Saturday, 22 August 2009

Adam Smith on Guns and the Development of Wealth

Primary version if this post, with visual content, at Barry Stocker's Weblog.

In An Inquiry into the Nature and Causes of the Wealth of Nations, Adam Smith suggests that the invention of the gun had a major effect on economic development. At the end of Book V, Chapter i, part a, Smith argues that guns makes it easier for rich nations to defend their wealth against barbarous nations. Smith is thinking of the many occasions in history where an invading, or raiding army, takes economic wealth by force. Fire arms narrow the difference between a population where everyone is a soldier and has military capacity; a modern prosperous population where only a minority are soldiers and have military skill and even that minority may not be as strong and experienced as the members of a ‘barbarian’ army. Smith is thinking of events like the barbarian invasions of the western Roman Empire, or Genghis Khan’s victories with a nomad army over urban societies, or Vikings raiding early Medieval Europe. The gun reduces the level of skill and military aptitude necessary to succeed in war. It leads to the building of expensive forts designed to withstand explosions.

The greater ease with which prosperous nations can defend themselves against a violent loss of wealth, and maybe the loss of the infrastructure of wealth creation, increases the incentives to create wealth. This speeds up the development of wealth and the majority of the population emerging from poverty. That advantage of gun powder is a major reason for growing wealth as rich nations are sure of benefiting from industry and commerce.

Smith might have added that fire arms leads to things he is not happy with, such as colonialism. As he points out fire arms give rich nations the easy means to defeat poor nations, what he does not point is that this leads to colonialism with aspects Smith finds undesirable: the expense of administration, the subordination of free trade to monopolies granted to business with close relations to power.

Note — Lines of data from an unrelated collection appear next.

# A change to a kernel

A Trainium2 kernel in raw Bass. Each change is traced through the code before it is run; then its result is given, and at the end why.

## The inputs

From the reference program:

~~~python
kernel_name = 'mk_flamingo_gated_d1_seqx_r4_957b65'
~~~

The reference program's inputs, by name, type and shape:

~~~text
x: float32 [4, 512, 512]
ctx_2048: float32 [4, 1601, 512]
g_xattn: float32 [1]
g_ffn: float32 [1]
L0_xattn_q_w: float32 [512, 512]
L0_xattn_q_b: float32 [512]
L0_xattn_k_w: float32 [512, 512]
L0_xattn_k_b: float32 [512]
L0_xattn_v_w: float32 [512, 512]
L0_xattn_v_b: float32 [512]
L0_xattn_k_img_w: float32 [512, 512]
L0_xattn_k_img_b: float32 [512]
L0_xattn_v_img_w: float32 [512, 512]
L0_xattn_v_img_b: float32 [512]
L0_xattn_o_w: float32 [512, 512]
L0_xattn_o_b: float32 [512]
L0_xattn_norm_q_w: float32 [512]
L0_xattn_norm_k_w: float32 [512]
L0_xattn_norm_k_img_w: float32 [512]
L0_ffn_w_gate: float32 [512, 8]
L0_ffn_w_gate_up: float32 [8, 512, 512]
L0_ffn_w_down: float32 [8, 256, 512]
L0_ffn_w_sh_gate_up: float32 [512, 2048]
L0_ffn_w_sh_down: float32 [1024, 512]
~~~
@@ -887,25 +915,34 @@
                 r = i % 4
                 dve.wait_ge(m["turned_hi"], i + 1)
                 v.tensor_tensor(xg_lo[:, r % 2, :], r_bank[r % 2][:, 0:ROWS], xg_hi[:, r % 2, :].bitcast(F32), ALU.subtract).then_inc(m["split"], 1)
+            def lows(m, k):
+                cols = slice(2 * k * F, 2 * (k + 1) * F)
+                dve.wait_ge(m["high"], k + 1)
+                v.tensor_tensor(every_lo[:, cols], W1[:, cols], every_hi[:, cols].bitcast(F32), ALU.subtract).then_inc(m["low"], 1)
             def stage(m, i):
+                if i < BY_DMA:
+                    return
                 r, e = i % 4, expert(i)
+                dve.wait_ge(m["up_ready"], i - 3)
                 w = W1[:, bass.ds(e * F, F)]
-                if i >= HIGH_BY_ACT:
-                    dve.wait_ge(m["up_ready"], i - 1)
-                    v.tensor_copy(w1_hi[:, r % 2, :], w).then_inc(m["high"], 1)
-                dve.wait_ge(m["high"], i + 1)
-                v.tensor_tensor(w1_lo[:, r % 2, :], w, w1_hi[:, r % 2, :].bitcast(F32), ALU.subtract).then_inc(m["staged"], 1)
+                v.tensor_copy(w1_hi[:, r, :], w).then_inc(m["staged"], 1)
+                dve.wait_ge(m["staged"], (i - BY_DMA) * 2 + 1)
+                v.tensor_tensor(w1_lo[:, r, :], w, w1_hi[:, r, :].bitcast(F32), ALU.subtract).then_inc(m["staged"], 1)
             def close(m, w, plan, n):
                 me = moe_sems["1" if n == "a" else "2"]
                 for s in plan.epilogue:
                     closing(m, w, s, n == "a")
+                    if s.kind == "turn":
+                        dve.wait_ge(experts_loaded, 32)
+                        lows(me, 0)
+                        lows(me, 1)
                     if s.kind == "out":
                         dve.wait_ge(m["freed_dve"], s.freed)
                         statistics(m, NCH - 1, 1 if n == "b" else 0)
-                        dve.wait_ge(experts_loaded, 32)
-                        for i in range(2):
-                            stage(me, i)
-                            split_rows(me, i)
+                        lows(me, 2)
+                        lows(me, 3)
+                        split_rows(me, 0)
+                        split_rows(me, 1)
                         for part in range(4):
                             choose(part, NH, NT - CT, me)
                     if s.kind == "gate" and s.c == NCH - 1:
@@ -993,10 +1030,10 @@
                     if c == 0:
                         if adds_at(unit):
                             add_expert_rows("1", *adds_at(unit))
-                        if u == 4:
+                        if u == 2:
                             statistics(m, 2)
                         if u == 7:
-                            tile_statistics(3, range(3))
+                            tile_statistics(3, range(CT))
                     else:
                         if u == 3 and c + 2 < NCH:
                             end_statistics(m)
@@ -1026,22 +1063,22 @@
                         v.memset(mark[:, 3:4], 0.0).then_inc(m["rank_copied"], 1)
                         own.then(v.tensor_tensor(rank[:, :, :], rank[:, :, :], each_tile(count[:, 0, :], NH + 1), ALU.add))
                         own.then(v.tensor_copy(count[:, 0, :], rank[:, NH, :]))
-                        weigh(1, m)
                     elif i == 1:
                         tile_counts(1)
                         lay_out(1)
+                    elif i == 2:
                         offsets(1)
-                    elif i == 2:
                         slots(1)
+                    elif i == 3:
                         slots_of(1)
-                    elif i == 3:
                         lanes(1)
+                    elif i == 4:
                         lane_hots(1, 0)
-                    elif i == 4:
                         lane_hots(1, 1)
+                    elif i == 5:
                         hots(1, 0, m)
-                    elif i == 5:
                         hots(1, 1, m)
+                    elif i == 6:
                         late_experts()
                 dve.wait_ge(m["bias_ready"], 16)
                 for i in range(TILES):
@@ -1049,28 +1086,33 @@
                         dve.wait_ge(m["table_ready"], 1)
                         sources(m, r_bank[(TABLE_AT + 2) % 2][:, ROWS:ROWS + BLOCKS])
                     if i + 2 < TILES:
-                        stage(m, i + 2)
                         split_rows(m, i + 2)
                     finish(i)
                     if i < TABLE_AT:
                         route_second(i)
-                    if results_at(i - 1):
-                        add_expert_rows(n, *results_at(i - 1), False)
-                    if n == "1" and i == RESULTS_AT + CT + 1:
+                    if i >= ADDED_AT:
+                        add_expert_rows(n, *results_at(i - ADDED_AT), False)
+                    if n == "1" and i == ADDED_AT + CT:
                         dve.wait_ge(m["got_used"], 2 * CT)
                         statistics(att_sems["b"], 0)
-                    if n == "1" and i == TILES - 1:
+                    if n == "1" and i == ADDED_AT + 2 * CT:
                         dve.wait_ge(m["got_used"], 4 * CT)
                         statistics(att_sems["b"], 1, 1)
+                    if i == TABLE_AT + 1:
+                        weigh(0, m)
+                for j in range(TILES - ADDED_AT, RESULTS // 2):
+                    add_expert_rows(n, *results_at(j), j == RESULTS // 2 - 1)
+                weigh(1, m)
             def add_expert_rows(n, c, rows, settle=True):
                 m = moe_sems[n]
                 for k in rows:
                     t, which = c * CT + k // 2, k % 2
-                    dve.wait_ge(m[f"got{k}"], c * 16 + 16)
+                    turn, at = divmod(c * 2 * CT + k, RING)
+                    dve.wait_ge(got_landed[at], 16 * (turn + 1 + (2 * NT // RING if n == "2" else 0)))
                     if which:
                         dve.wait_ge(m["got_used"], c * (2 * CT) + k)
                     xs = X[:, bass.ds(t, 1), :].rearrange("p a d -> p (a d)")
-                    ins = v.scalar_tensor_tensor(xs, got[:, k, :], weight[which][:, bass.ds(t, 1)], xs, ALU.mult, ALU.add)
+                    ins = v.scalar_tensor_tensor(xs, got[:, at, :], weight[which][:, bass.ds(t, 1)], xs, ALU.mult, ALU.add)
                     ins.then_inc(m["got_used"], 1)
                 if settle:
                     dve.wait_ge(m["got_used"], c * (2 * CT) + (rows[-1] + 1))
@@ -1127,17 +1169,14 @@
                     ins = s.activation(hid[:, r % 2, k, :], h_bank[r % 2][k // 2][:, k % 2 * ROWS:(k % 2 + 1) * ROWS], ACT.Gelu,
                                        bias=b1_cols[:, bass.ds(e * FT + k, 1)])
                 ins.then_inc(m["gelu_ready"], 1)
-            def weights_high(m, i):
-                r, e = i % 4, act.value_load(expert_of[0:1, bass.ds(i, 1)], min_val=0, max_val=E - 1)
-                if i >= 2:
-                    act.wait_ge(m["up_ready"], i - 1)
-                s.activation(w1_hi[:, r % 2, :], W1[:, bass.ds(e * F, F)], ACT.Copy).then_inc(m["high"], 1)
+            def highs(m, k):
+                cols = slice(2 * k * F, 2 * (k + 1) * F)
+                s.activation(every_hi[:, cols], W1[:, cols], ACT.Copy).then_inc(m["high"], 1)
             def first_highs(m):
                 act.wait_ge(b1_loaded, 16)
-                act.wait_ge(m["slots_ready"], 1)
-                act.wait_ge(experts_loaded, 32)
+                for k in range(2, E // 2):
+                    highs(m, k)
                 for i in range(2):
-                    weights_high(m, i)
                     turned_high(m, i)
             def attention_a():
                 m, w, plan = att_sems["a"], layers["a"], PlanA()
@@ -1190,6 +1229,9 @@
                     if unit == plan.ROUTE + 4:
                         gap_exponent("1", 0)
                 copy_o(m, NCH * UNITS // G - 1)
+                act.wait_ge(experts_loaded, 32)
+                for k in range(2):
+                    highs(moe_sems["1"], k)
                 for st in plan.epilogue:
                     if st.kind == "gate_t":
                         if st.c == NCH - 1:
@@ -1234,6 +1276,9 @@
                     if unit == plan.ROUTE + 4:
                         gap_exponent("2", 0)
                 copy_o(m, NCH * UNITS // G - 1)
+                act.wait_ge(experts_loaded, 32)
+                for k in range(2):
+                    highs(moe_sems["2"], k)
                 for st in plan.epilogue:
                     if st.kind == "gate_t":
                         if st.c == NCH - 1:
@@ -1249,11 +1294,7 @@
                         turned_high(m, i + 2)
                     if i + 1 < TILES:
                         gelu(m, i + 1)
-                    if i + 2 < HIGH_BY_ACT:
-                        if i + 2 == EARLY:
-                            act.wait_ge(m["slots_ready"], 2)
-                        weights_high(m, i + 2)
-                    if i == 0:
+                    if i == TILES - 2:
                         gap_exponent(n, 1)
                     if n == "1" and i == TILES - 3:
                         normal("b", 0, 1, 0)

It takes fire arms to make the state more secure, and therefore more able to establish law and order, and the provision of basic institutions in education, basic transport infrastructure and so on. Smith does not say so much above the possibility that the state will be more able to become despotic and corrupt. He might be thinking that this would undermine prosperity, which itself would undermine the raising of money. Wars between the Netherlands, or Britain on one side, France on the other side, in the 17th and 18 Century generally resulted in victory for Britain and Holland, at a time when Britain was much smaller in population that France, as Holland always has been. This was connected with the greater wealth of Britain and Holland. They were less militaristic-aristocratic societies in spirit, and more commercial. The commerce generated wealth to finance war, as did the financing of public debt through selling government bonds and paying interest on those bonds.

Prosperity and military strength feed off each other, though a commercial society gives less importance to the military than less developed nations. Ancient writers regarded wealth as subversive of military strength as it led to a greater interest in pursuing wealth than in fighting on behalf of the nation. Smith provides a counter-argument to the ancients, and deepens his defence of civil and commercial society.